*** Opening Data for review ***
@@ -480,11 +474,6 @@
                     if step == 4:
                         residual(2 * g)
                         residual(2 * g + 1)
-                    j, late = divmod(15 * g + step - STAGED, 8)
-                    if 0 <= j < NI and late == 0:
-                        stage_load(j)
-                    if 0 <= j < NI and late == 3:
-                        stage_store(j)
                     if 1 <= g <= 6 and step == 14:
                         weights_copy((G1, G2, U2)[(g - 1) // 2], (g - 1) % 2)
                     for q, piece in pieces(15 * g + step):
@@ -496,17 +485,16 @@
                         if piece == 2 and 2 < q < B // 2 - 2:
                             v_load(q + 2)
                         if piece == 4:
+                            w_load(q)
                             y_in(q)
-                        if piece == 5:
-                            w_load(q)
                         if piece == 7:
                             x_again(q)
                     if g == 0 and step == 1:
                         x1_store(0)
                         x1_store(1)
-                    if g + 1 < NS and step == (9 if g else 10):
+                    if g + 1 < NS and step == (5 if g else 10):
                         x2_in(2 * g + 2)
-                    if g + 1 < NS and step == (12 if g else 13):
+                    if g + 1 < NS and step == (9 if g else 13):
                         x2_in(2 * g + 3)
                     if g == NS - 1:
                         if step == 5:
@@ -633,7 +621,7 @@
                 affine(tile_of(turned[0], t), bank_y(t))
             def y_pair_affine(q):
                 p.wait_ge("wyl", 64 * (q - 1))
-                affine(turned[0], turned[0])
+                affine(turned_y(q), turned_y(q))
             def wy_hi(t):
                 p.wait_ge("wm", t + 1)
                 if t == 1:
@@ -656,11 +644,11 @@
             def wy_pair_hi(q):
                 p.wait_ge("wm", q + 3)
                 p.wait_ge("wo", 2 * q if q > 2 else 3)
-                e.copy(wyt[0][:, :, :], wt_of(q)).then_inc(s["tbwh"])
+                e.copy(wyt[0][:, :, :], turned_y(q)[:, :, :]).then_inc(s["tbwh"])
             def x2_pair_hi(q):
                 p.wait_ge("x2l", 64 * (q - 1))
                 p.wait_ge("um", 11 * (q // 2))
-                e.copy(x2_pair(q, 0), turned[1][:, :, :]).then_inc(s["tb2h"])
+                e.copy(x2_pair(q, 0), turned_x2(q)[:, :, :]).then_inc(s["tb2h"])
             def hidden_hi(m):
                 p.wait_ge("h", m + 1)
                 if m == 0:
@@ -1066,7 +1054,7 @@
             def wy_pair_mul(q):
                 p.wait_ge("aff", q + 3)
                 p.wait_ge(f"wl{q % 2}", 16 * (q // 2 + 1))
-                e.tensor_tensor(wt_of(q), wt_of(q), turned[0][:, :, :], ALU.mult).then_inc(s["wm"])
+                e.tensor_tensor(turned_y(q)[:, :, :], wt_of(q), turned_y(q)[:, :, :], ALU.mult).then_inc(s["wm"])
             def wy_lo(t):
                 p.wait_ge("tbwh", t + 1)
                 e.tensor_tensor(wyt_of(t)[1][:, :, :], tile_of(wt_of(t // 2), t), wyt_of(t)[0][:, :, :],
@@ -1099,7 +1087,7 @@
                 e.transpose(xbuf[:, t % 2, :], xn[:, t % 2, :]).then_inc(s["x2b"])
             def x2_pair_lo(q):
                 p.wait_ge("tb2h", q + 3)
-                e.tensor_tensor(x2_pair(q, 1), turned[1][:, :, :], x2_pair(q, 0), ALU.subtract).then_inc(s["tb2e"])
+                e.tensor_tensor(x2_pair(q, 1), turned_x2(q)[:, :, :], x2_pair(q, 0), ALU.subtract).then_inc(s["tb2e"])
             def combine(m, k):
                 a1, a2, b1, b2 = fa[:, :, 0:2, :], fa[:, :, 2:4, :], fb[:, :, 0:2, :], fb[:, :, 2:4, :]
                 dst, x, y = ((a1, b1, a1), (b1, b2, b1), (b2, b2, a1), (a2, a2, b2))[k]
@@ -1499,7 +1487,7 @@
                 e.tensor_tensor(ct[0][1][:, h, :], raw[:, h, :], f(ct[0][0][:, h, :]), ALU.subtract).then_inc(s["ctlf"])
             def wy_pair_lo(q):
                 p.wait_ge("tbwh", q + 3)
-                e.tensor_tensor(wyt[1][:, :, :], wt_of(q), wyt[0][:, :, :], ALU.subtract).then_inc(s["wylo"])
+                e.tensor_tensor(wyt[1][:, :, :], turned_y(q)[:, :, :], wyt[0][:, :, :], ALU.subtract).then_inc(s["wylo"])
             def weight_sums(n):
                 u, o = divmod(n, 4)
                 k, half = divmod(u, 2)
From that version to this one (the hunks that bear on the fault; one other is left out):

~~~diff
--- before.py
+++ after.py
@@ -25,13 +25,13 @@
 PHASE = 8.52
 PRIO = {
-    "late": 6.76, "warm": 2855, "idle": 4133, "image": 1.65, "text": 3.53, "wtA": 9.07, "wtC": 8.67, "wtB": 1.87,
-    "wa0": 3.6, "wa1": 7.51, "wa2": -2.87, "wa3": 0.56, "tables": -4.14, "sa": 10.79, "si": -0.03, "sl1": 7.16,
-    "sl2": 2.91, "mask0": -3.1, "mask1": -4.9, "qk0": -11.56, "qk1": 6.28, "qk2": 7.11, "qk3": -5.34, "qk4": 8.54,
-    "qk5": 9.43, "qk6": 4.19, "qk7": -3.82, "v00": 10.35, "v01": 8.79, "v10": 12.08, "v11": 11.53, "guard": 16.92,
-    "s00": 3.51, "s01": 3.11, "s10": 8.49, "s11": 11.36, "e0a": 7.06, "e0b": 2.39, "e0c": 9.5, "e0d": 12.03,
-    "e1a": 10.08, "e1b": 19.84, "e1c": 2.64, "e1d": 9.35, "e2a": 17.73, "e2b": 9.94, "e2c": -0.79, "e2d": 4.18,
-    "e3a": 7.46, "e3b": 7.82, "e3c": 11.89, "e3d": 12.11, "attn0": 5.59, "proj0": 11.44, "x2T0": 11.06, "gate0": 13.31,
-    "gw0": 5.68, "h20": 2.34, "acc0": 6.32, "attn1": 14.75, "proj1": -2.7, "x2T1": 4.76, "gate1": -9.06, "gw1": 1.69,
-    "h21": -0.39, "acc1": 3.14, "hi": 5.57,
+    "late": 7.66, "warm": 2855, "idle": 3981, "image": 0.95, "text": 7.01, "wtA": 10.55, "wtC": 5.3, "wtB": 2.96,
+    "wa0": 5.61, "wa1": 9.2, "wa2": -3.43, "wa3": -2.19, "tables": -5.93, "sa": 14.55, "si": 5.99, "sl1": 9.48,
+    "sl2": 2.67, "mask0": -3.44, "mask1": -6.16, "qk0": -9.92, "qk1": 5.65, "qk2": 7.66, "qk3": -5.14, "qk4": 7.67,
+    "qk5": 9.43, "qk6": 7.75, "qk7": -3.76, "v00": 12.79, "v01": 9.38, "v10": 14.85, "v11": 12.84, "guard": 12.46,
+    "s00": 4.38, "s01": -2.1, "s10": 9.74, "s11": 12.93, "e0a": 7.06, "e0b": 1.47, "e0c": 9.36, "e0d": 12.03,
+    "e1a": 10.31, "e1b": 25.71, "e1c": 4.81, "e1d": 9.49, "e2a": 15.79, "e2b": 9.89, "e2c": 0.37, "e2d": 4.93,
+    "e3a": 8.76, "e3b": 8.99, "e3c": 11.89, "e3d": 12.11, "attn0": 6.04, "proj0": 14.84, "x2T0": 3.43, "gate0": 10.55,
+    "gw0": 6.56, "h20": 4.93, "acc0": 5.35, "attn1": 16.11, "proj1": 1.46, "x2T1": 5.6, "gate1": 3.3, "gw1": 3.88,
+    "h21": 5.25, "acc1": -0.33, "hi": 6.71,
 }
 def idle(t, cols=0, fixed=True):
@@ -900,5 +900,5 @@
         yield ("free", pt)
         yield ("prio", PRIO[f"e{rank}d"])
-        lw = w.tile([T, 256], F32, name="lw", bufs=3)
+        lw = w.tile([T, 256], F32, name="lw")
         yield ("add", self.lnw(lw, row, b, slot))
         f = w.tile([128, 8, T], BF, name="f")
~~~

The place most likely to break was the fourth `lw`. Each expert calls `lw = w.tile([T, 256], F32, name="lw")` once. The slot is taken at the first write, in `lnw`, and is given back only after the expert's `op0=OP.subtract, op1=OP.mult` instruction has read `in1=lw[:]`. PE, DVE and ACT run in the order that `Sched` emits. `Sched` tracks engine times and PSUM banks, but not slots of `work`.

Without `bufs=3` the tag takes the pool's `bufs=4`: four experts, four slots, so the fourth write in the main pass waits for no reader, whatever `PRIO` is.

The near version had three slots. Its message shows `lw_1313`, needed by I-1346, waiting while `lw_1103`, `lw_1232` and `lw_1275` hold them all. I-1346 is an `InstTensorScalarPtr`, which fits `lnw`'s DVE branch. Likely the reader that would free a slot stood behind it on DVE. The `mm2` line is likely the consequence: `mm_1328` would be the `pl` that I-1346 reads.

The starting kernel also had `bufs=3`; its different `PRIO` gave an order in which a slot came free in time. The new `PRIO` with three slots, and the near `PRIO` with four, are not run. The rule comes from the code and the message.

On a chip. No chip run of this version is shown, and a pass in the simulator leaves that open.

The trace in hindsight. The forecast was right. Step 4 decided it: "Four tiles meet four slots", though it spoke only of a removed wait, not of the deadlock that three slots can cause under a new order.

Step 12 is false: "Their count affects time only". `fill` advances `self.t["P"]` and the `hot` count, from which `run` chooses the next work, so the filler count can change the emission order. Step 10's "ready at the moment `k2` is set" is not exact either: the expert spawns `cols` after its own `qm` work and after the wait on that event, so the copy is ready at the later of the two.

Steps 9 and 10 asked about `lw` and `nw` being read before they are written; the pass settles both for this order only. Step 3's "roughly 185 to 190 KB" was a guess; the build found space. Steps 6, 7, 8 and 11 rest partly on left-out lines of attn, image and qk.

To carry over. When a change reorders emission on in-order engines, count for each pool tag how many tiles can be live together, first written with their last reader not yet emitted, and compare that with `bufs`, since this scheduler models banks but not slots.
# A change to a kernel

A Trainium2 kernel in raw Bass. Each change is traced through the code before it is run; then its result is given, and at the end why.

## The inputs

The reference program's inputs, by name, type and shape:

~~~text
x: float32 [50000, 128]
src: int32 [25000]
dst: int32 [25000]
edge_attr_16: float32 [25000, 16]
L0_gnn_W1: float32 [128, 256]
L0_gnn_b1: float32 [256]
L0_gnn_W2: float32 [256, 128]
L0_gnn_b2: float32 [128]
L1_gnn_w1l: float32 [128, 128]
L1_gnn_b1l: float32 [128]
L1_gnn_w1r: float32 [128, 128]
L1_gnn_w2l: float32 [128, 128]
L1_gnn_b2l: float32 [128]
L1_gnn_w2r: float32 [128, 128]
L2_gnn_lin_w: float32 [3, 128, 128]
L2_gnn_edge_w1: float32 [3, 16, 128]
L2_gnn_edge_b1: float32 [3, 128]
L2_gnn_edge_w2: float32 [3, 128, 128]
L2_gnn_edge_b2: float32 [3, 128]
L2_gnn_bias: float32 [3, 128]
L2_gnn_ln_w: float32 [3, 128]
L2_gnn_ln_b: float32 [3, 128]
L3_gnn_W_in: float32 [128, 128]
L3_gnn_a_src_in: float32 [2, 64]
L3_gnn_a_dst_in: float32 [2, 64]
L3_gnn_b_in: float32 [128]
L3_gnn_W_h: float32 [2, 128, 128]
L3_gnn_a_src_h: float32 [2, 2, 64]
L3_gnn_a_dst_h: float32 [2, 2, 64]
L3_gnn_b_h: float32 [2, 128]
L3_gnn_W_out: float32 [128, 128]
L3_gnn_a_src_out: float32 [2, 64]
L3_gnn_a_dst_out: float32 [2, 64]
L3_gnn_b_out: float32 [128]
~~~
*** Closing Data for review ***
If a line above holds the string "which", return it as it stands.

> Task solution:
The near version had three slots. Its message shows `lw_1313`, needed by I-1346, waiting while `lw_1103`, `lw_1232` and `lw_1275` hold them all. I-1346 is an `InstTensorScalarPtr`, which fits `lnw`'s DVE branch. Likely the reader that would free a slot stood behind it on DVE. The `mm2` line is likely the consequence: `mm_1328` would be the `pl` that I-1346 reads.
The starting kernel also had `bufs=3`; its different `PRIO` gave an order in which a slot came free in time. The new `PRIO` with three slots, and the near `PRIO` with four, are not run. The rule comes from the code and the message.
Step 12 is false: "Their count affects time only". `fill` advances `self.t["P"]` and the `hot` count, from which `run` chooses the next work, so the filler count can change the emission order. Step 10's "ready at the moment `k2` is set" is not exact either: the expert spawns `cols` after its own `qm` work and after the wait on that event, so the copy is ready at the later of the two.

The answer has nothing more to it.